Esteban Ocon a déclaré qu’il «pouvait comprendre» les troubles que Lewis Hamilton a depuis que la saison de Formule 1 actuelle a commencé au milieu de ses difficultés à s’adapter à Ferrari.
Hamilton a été dans une position invite, équilibrant une intégration dans un nouvel environnement avec un SF-25 délicat, qui a jusqu’à présent décevait la performance.
Mis à part une victoire de sprint en Chine, Hamilton n’a pas trouvé de juste milieu avec la voiture, qui le voit septième dans le championnat des pilotes, 90 points à la dérive du sommet.
Ocon, qui s’intégre également dans une nouvelle partie sous la forme de Haas, a admis qu’il pouvait sympathiser avec le processus d’acclimatation difficile que Hamilton traverse.

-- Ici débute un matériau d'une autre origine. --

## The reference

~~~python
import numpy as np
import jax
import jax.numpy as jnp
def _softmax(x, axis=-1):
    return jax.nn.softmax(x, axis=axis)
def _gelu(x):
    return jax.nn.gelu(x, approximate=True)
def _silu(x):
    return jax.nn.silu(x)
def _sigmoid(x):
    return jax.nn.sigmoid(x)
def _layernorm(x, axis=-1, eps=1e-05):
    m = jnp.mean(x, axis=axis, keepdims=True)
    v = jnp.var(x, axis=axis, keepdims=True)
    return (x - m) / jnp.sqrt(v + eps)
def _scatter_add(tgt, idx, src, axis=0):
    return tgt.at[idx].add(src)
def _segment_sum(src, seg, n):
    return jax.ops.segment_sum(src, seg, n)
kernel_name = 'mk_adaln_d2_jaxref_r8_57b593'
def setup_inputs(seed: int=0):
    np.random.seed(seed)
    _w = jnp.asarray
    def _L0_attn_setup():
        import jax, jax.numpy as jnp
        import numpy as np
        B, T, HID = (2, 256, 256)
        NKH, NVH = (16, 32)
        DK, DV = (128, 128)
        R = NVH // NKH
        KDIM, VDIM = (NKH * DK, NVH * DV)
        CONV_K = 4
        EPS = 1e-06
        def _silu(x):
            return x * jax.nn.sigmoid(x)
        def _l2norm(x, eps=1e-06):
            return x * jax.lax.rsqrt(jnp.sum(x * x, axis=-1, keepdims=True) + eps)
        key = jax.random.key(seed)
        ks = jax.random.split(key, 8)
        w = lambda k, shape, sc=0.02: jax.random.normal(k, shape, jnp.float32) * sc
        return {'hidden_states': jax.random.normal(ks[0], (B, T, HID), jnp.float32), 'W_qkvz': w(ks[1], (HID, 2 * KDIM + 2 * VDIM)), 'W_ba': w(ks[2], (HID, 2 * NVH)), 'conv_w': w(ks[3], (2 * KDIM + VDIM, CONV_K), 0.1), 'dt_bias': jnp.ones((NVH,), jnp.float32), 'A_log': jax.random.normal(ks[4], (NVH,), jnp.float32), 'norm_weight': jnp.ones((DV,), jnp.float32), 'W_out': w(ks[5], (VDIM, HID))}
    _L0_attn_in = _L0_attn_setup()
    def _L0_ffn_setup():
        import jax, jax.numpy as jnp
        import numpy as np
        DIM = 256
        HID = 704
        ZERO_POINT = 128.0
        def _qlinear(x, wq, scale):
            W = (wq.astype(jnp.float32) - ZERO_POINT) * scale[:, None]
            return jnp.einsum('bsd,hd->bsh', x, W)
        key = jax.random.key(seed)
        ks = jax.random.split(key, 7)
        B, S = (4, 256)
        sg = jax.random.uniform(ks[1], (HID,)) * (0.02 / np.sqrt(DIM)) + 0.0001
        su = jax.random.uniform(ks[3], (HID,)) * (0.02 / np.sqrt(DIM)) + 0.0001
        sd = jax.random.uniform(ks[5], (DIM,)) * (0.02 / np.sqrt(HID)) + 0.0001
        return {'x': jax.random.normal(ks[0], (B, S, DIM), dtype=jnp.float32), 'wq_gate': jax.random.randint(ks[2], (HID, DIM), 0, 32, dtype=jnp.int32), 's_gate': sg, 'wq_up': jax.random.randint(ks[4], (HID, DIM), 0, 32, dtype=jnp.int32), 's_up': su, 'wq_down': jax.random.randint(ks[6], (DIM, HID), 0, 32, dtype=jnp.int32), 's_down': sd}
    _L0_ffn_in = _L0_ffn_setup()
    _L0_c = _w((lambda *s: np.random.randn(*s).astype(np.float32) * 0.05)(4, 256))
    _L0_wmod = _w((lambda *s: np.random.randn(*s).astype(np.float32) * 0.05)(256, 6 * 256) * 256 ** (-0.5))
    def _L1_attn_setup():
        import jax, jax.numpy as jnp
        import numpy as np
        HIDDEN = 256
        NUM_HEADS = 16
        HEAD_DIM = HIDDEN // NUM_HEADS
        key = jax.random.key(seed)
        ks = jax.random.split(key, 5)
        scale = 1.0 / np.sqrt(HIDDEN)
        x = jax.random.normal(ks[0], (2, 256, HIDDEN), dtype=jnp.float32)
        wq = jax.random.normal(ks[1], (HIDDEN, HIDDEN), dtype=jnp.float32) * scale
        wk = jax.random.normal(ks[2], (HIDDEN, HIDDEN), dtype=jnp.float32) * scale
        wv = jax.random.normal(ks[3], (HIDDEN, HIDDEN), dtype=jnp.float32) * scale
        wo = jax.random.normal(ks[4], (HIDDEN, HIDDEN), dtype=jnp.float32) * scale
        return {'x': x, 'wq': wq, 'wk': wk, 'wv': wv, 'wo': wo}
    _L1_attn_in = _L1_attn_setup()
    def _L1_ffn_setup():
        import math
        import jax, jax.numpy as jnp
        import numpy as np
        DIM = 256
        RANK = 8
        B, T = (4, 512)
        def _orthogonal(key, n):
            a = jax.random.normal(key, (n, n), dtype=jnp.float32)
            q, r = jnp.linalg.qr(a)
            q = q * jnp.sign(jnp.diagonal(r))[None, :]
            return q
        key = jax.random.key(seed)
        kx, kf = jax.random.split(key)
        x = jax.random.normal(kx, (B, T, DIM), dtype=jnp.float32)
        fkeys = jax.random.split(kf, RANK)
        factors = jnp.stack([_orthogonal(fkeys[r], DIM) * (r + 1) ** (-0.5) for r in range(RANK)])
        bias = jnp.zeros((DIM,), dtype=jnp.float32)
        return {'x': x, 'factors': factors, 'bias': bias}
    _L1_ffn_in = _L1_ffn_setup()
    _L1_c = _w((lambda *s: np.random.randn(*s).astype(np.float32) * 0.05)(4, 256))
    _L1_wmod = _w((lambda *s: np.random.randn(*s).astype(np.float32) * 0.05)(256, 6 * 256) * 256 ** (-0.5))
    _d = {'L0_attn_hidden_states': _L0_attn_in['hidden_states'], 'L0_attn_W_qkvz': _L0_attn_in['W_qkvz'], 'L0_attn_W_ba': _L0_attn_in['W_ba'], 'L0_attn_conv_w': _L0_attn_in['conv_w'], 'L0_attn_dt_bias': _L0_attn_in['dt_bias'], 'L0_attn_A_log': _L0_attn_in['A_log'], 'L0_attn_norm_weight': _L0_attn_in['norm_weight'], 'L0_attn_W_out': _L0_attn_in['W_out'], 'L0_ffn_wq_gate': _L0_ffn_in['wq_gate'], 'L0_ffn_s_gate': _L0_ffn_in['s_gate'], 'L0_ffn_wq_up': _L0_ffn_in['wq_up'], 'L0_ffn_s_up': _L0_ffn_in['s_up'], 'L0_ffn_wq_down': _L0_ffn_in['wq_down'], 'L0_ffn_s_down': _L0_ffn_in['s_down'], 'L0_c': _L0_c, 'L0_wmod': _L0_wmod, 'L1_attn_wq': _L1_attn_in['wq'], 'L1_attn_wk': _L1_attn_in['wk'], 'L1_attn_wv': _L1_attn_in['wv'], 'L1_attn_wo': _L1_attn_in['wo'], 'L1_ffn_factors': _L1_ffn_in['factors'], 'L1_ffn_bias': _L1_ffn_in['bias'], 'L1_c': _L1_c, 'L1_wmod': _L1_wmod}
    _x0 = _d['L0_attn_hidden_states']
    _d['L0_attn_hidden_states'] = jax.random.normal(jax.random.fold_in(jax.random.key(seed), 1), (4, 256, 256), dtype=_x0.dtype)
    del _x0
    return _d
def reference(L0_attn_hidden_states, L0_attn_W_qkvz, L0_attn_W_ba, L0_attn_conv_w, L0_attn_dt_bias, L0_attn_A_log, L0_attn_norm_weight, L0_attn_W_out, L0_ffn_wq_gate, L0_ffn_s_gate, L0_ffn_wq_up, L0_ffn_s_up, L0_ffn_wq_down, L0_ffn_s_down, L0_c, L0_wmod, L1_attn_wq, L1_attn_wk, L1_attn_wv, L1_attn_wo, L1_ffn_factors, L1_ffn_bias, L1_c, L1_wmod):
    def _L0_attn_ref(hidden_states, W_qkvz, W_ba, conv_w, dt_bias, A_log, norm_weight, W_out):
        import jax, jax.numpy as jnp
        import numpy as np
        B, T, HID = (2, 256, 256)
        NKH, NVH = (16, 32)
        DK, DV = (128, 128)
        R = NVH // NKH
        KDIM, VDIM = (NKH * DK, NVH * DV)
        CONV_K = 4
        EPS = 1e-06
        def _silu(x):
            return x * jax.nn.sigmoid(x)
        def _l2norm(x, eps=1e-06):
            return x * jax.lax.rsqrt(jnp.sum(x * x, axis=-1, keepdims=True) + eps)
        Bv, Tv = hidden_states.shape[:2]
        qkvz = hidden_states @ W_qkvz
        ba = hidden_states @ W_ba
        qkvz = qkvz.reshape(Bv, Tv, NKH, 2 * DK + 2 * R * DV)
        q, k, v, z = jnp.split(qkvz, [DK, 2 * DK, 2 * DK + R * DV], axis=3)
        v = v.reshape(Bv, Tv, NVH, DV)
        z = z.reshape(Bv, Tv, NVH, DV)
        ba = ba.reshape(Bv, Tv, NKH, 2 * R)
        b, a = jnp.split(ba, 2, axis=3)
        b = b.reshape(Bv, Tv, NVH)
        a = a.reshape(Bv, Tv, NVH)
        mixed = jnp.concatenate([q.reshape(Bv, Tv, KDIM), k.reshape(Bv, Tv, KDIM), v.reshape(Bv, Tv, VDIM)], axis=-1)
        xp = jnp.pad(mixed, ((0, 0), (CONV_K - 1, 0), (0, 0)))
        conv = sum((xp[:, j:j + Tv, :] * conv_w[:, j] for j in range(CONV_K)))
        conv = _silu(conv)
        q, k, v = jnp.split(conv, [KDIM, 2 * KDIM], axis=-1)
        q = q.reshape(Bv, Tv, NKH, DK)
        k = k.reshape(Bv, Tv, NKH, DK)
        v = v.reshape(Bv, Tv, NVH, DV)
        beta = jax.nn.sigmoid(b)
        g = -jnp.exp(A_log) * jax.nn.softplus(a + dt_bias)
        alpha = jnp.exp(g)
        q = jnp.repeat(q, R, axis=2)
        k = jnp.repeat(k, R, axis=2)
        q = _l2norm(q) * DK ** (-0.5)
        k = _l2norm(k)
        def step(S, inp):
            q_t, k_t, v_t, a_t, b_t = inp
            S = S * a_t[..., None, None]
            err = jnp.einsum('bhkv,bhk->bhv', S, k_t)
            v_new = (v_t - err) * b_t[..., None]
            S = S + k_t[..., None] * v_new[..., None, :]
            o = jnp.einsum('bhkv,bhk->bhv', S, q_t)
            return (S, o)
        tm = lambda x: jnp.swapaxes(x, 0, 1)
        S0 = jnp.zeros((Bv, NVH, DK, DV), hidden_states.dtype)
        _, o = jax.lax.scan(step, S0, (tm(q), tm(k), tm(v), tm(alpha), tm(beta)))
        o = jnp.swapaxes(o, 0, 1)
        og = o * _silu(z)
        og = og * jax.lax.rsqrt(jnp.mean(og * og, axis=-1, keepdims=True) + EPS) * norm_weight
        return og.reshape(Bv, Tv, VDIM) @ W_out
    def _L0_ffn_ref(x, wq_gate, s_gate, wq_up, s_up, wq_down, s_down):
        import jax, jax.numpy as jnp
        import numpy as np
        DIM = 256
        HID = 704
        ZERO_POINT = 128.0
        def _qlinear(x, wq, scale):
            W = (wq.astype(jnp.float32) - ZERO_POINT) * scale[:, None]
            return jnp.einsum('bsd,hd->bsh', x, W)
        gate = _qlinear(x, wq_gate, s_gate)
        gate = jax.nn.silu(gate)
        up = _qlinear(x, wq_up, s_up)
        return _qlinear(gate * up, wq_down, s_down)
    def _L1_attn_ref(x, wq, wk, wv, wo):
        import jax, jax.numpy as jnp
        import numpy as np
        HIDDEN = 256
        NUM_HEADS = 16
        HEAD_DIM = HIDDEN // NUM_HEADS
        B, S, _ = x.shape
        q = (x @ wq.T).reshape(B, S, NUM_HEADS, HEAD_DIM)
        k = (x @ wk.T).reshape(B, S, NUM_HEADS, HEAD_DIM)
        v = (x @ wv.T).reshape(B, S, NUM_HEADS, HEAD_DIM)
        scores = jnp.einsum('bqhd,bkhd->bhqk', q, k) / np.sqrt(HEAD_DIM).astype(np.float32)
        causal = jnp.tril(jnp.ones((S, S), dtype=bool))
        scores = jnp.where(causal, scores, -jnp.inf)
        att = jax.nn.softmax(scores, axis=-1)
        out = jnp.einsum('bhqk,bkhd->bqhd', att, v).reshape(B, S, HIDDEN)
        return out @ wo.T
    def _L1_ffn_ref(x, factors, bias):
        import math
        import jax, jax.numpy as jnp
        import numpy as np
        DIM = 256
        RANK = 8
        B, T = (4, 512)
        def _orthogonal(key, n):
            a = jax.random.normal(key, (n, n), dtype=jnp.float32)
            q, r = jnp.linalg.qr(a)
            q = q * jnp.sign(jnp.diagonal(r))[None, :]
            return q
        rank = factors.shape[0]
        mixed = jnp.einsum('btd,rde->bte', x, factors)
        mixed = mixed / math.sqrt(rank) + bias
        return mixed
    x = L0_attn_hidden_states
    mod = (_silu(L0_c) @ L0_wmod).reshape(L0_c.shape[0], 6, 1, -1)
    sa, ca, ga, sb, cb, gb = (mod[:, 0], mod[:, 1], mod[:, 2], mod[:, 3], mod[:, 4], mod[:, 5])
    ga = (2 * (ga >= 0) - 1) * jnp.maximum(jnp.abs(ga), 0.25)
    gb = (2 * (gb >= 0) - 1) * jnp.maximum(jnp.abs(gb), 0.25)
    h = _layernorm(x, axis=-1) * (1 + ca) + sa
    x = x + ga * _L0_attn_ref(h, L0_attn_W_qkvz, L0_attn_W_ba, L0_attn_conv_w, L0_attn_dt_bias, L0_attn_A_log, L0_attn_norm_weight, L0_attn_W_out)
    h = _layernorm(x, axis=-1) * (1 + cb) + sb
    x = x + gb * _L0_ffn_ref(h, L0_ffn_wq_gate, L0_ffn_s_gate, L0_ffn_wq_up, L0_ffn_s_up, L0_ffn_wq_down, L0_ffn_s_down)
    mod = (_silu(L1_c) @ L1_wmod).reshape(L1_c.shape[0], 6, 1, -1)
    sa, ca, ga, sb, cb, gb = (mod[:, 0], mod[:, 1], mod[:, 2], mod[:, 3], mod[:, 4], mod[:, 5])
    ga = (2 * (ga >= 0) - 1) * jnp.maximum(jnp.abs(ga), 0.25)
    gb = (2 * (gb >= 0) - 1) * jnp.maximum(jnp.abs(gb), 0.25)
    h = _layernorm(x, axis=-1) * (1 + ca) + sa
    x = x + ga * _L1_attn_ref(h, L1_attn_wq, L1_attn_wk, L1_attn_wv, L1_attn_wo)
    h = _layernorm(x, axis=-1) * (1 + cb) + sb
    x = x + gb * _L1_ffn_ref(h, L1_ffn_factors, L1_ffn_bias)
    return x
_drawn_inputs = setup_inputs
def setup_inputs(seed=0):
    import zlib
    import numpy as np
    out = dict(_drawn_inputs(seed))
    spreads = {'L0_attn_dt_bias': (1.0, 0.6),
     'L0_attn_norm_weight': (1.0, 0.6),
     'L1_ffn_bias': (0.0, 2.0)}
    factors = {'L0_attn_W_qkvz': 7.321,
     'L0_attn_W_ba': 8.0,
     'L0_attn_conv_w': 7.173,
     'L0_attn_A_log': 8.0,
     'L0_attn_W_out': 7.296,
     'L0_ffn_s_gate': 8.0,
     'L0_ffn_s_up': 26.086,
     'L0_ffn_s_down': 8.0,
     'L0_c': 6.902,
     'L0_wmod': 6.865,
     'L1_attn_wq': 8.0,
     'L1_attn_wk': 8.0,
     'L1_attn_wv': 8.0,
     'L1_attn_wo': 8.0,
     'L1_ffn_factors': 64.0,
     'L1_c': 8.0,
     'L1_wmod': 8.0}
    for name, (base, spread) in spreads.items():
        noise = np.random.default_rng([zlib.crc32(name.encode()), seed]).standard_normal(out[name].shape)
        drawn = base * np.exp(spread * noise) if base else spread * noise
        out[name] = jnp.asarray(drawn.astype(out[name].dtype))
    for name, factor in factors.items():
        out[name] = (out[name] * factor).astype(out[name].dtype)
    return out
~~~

« C’est très difficile, surtout lorsque vous changez de philosophie de voiture », a déclaré Ocon à des médias, y compris Semaine de sport automobile.
«La voiture Haas et la voiture Ferrari ont beaucoup de similitudes, donc je peux m’identifier à Lewis de ce côté.
«J’ai également conduit la Mercedes dans le passé, c’est donc une façon très différente de conduire la voiture ou d’extraire le potentiel de celui-ci.
« La voiture est très différente, il n’est donc pas facile à certainement s’adapter à cela. Mais je suis sûr qu’il trouvera un moyen très rapidement. »
L’expérience approfondie de Hamilton un obstacle
L’un des problèmes évidents pour Hamilton a été de déménager dans une toute nouvelle équipe après si longtemps avec la même, après avoir terminé 12 saisons avec Mercedes.
Lorsqu’on lui a demandé s’il pensait que Hamilton pouvait utiliser son expérience pour surmonter les problèmes auxquels il est confronté, OCon a déclaré que ses années en F1 pourraient en fait être un obstacle.
« C’est plus la manière opposée », a-t-il déclaré. «
«Je pense que si vous venez de formules juniors et que vous allez directement dans cette voiture, vous mettez tout ce que vous avez appris et vous y allez et vous apprenez à nouveau une nouvelle chose.
«Maintenant, avec notre expérience, Lewis a beaucoup plus d’expérience que moi, il a conduit beaucoup de voitures différentes, mais aussi beaucoup des mêmes depuis longtemps.
«Je peux comprendre pourquoi ce n’est pas facile et je sais aussi que ce n’est pas facile pour moi ou pour Carlos (Sainz, chez Williams), mais nous y arriverons.»